AMENDMENT OF THE 3MPERFORMANCE UNIT PLAN 409ACompliance

EX-10.6 7 a08-28444_2ex10d6.htm EX-10.6

Exhibit 10.6

 

AMENDMENT OF THE

3M PERFORMANCE UNIT PLAN —

409A Compliance

 

WHEREAS, 3M has adopted and maintains the 3M Performance Unit Plan (hereinafter referred to as the “Plan”), which Plan is intended to provide long-term incentive compensation to key management employees of the Company based upon the Company’s attainment of long-term performance and growth criteria; and

 

WHEREAS, the Company wishes to amend the Plan to ensure that the Plan document complies with the requirements of Section 409A of the Internal Revenue Code of 1986, as amended, and the regulations issued thereunder;

 

RESOLVED, pursuant to the authority contained in Section 12 of the Plan, such Plan shall be and it hereby is amended as follows, effective January 1, 2009:

 

1)                                      Section 13(a) is amended to read as follows:

 

(a)  For purposes of this Section 13, the following words and phrases shall have the meanings indicated below, unless the context clearly indicates otherwise:

 

(i) “Code” means the Internal Revenue Code of 1986, as amended.

 

2)             Section 13(c) is amended to read as follows:

 

(b)  For purposes of this Section 13, a Change in Control of the Company shall be deemed to have occurred only if there is a “change in the ownership of 3M,” “change in effective control of 3M,” and/or a “change in the ownership of a substantial portion of 3M’s assets” as defined under Treas.

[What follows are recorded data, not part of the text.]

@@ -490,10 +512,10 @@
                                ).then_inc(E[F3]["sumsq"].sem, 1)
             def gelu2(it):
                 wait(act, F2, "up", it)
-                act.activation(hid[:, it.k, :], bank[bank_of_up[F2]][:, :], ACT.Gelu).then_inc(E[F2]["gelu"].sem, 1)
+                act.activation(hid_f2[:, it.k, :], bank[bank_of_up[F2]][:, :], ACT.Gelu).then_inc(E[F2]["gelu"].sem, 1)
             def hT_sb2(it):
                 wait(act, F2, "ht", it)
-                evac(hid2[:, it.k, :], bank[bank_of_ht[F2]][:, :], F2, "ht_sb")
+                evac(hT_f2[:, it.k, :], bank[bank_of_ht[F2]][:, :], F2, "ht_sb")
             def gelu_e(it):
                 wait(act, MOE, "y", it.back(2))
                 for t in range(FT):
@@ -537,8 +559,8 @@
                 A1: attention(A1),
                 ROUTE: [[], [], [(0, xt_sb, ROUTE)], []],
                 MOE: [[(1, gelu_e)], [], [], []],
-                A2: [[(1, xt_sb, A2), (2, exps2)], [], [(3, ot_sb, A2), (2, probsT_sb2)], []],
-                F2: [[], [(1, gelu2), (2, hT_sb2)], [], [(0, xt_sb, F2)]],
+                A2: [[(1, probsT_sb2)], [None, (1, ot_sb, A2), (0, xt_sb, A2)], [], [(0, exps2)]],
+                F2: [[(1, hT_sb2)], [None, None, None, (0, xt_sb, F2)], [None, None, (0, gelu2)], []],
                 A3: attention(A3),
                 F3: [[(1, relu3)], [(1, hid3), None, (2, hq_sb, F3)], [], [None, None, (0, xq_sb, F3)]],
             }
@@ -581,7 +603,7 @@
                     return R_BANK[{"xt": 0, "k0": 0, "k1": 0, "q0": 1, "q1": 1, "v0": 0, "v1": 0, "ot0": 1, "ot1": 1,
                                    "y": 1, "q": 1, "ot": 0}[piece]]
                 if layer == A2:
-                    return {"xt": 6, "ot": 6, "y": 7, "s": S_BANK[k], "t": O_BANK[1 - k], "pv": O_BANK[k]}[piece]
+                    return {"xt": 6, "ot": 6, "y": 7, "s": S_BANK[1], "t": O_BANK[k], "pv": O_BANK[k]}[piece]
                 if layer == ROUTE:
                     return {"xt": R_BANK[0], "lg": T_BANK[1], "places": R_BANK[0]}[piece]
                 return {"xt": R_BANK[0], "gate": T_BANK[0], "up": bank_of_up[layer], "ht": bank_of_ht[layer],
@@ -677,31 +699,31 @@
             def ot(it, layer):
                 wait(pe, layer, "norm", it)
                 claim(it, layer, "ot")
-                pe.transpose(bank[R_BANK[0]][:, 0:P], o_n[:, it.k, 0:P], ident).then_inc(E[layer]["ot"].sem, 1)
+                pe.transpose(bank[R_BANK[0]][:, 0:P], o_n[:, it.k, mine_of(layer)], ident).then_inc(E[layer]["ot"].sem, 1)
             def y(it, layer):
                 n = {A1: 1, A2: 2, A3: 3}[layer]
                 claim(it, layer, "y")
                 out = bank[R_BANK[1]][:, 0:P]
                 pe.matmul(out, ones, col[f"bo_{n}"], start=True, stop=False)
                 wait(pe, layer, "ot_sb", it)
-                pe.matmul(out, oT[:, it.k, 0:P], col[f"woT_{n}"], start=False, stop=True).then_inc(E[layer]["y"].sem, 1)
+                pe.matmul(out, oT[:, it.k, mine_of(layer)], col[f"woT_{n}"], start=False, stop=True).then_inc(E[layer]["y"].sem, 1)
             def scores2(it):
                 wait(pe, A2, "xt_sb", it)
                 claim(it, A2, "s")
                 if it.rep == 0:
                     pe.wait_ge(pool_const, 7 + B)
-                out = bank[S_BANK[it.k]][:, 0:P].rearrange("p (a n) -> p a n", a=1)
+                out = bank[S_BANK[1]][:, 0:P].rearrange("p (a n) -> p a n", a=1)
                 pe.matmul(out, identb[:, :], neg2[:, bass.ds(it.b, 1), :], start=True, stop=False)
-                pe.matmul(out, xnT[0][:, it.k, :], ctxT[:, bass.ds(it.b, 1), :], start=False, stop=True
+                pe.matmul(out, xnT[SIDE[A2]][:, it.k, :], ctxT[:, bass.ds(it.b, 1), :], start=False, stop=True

Reg. Section 1.409A-3(i)(5) or such other regulation or guidance issued under section 409A of the Code.

 



 

3)             Section 13(f) is amended to read as follows:

 

(f)  In the event that the payments made pursuant to this Section 13 are finally determined to be subject to the excise tax imposed by Section 4999 of the Code, the Company shall pay to each Participant an additional amount such that the net amount retained by such Participant, after allowing for the amount of such excise tax and any additional federal, state and local income taxes paid on the additional amount, shall be equal to the value of the Performance Units distributed to such Participant pursuant to this Section 13.  Payment of this additional amount shall be made as soon as administratively feasible, but no later than two and one-half months following the end of the Participant’s taxable year in which the Participant remits the related taxes.

 

4)             Section 13(g) is amended to read as follows:

 

(g)  The Company shall pay to each Participant the amount of all reasonable legal and accounting fees and expenses incurred by such Participant in seeking to obtain or enforce his rights under this Section 13 or in connection with any income tax audit or proceeding to the extent attributable to the application of Section 4999 of the Code to the payments made pursuant to this Section 13, unless a lawsuit commenced by the Participant for such purposes is dismissed by the court as being spurious or frivolous.  The Company shall also pay to each Participant the amount of all reasonable tax and financial planning fees and expenses incurred by such Participant in connection with such Participant’s receipt of payments pursuant to this Section 13.  Payment of these legal and accounting fees, as well as these tax and financial planning fees and expenses, shall be made as soon as administratively feasible, but no later than two and one-half months following the end of the Participant’s taxable year in which the Participant incurs these fees and expenses.